Hobart-set The Gloaming, slated for release on New Year's Day, will be a dive into grief; it germinated while Madden's mother's health was fading. Through the writing, Madden said, she was mending herself.
"My mother was quite ill when I started writing, and then she died just before we started filming," she said.
"I was really thinking about grieving and how it all works, and the gloaming itself - the word - is a space in between, a space between day and night and twilight.
"It was tough, but I think that's the beauty of writing: you get to examine real emotions through characters, and hold them up to the light and see how people react. Thematically I was thinking about grief and how you get stuck in-between, and that's something I wanted to explore using that as a metaphor."
That metaphor promises to be immersive.

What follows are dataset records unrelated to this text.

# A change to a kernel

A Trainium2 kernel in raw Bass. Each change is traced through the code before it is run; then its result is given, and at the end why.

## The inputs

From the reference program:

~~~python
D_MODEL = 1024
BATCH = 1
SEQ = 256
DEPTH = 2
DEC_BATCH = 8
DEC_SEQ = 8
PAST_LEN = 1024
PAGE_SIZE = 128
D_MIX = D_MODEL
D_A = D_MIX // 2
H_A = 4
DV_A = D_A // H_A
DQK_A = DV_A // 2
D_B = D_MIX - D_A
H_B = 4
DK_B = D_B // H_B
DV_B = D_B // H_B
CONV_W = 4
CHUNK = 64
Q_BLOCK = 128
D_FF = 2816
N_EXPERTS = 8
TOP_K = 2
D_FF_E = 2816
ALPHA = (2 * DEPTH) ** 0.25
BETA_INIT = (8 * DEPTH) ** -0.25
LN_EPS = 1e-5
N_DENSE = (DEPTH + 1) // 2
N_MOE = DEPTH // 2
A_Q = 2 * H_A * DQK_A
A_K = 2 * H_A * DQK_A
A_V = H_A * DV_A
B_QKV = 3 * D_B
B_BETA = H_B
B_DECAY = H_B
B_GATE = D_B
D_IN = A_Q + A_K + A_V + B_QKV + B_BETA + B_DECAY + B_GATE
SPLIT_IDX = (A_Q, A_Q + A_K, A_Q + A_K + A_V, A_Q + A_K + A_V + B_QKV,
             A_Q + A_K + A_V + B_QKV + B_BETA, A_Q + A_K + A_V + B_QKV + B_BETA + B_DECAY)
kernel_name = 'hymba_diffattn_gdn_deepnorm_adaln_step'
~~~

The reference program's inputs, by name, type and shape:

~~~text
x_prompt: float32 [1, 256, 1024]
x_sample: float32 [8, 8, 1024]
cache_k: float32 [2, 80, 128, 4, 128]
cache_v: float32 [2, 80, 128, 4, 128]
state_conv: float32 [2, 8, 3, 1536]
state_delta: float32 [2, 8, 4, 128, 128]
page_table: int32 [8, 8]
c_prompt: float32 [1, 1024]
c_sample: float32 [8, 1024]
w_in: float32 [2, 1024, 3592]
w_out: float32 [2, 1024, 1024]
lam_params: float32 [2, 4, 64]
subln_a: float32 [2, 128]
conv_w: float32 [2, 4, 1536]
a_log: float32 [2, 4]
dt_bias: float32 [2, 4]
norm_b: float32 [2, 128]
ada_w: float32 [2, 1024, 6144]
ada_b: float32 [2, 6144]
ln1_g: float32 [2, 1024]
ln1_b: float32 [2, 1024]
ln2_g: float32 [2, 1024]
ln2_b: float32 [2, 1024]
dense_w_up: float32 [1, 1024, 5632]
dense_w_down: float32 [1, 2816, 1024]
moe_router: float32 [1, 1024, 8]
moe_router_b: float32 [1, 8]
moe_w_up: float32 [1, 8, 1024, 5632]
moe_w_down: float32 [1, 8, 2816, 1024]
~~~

The series will feature ghosts and witchcraft, time warps and the natural world, and two murders that provide the excuse for the rest of the plot to unfurl.
While The Kettering Incident adopted small-town claustrophobia and the dense eerie forest as characters - on equal footing with the humans - The Gloaming will wrap its narrative up in the idiosyncrasies of Hobart. kunyani/Mount Wellington will be omnipresent, Madden said, and there are even scenes shot at Mona.
"The place is very much a part of the story, and I also - I really love Scandinavian shows, Scandi noir, and I love how the way they live is a part of the story," she said.
"You know, it's icy, and they'll actually show them shovelling snow out of the driveway, they won't just cut to them in the car. I wanted to try and capture that in Tasmania: that it's a place with history hanging over everything, and that there is a still a place with that laid-back lifestyle."
Tasmania, with its lineal convict brutality referred to in whispers as 'the stain'; barely-acknowledged Aboriginal massacres; and intricate multi-generational family feuds, provides endless fodder for a writer with an interest in the macabre. Madden is perennially drawn to the supernatural and to crime as narrative trimming: perhaps an inevitability for a Tasmanian storyteller.
"People don't talk about [the dark history], and ultimately, it's all going to bubble up," she said.
"There's so much baggage that wasn't dealt with at the time. I drive around a lot and you go to some places and you think, 'something very bad happened here'. Even though you don't know what it is."
The Gloaming, one of the biggest budget Australian television shows in recent history, won't be shown on television. It will be on online streaming service Stan, as part of the platform's push into original productions. It's an odd marriage: a tight and thoughtful narrative, born of quiet sadness felt on a quiet island; included in the platform's energetic, splashy summer content campaign. But Vicki Madden, from the adult challenges of her childhood, to her choice to leave overseas success for the setting of her most complicated memories, to her stream of complex and multi-layered characters, is not one to shy away from contradictions.
All eight episodes of The Gloaming will be available on Stan from New Year's Day 2020.